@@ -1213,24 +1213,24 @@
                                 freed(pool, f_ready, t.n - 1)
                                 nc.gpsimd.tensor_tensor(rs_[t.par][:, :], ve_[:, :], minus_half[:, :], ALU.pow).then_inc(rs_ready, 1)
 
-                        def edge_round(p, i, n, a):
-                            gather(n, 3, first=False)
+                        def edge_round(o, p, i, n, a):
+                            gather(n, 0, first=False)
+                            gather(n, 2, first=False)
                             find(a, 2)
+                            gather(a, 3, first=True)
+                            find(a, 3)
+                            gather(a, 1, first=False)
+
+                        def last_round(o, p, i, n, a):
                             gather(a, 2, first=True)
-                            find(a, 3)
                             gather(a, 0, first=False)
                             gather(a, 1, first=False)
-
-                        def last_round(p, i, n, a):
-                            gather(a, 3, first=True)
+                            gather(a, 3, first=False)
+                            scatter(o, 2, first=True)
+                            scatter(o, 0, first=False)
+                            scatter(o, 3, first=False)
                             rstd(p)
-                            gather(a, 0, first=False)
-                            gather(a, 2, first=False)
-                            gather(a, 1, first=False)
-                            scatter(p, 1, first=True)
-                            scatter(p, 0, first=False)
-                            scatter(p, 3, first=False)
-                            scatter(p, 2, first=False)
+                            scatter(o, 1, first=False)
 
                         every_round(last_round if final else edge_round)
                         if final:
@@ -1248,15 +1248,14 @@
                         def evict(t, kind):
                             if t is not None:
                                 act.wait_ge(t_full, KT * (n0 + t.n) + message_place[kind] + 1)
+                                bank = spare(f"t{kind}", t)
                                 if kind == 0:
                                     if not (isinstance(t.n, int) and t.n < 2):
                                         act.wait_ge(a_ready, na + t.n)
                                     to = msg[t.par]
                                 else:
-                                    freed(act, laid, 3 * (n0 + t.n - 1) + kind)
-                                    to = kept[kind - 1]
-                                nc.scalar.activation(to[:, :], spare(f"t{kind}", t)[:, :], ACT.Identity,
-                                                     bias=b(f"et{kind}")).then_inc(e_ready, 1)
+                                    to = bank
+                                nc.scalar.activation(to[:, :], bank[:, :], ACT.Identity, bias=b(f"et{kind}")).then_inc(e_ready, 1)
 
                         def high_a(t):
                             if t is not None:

● ● ● ● ●

Each line in the records above with "True" must be returned.

== WRITTEN SOLUTION ==
+                            gather(a, 3, first=True)
                             gather(a, 2, first=True)
-                            gather(a, 3, first=True)
+                            scatter(o, 2, first=True)
-                            scatter(p, 1, first=True)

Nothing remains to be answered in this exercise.